Am Sonnabend Mittag mussten alle wieder frisch sein beim Abmarsch für den Scheibenumzug. Begleitet von der Wettmarer Feuerwehrkapelle und dem Musikzug vom „Schützen-Corps-Lehrte“, hatte der bunte Zug diesmal keine langen Wege vor sich. Viel Zeit also zum Verweilen beim Scheibenannageln, ein bisschen zuviel, wie manche meinten. Beim frischgekürten Schützenkönig hatte es am Bierhahn anfangs nicht ganz so geklappt, was die Feierwilligen geduldig ausharren ließ. Bei Bäßmanns, der nächsten Station, stand der Gerstensaft dann schon bereit. „Kein Platz mehr für die Scheibe“, tönte es von den weißgekleideten Annaglern. Der ließ sich dann aber doch noch finden. 16 Königsscheiben zieren mittlerweile das Haus an der Heinrich Werth-Straße. Eine Damen-Runde am Tisch wartete dann schon an der Bruchstraße auf die neue Schützenkönigin, die auch zu Kaffee und Kuchen einlud.

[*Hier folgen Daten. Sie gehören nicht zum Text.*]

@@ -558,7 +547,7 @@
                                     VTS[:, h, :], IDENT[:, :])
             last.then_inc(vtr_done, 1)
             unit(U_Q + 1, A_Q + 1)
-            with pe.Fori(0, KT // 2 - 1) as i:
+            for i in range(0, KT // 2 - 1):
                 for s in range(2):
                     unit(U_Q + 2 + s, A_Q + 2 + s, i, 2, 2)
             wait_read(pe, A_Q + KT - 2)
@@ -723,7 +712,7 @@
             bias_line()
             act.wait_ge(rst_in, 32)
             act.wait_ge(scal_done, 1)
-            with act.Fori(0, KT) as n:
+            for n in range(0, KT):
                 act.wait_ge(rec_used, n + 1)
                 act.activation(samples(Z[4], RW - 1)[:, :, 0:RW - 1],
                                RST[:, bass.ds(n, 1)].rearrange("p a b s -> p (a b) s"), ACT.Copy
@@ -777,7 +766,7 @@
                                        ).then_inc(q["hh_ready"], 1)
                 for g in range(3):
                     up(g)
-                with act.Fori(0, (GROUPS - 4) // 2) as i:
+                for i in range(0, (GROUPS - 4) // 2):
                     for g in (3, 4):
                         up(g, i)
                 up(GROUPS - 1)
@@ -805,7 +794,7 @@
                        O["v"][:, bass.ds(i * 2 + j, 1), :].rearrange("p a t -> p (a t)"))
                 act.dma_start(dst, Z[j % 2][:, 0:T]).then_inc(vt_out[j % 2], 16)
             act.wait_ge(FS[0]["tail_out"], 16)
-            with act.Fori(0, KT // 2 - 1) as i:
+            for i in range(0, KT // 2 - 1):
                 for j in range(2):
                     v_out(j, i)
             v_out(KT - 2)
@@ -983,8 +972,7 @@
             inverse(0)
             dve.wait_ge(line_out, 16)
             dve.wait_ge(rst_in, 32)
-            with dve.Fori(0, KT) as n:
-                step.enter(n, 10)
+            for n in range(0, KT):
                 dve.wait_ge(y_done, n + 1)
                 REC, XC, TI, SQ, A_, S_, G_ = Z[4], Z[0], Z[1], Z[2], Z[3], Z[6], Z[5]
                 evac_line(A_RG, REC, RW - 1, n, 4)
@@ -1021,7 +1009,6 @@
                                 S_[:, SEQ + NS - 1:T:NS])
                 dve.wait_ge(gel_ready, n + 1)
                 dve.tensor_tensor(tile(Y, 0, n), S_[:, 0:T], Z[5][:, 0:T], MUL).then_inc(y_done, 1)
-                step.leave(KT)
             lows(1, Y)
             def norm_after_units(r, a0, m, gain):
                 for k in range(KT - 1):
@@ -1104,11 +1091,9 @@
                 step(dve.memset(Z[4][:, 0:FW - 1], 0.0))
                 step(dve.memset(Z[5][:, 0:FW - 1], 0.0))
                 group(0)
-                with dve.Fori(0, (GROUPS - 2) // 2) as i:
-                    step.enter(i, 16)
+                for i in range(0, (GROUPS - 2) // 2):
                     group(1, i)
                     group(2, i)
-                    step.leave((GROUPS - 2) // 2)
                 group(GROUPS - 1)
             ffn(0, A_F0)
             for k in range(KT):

Beim großen Schützenumzug am Sonntagnachmittag gesellten sich der Fanfarenzug Thönse und einige Wettmarer Vereine zu den Schützen und ihren Gästen. Viel Volk war dabei, als an der Herrenhäuser Straße die letzte Scheibe, die des Volkskönigs Christian Lindemann, anzubringen war. Zum Königstanz führte der engagierte Feuerwehrmann Nadine Voges aus Engensen. Ausgesprochen üppig war die Bewirtung im Hause Lindemann. Auch die anderen Könige hatten es an nichts fehlen lassen.
Mit einer Kaffeetafel im Festzelt und der Musik der Festkapellen klang das Schützenfest aus. Es hätte so schön sein können, wenn es am Rande – trotz der vier ständig anwesenden Schutzkräfte – nicht doch wieder zu unliebsamen Zwischenfällen gekommen wäre. Die Polizei meldete drei Körperverletzungen, teilweise nach Prügeleien außerhalb des Festplatzes. Zwei stark alkoholisierte 15-jährige Mädchen wurden ihren Eltern übergeben.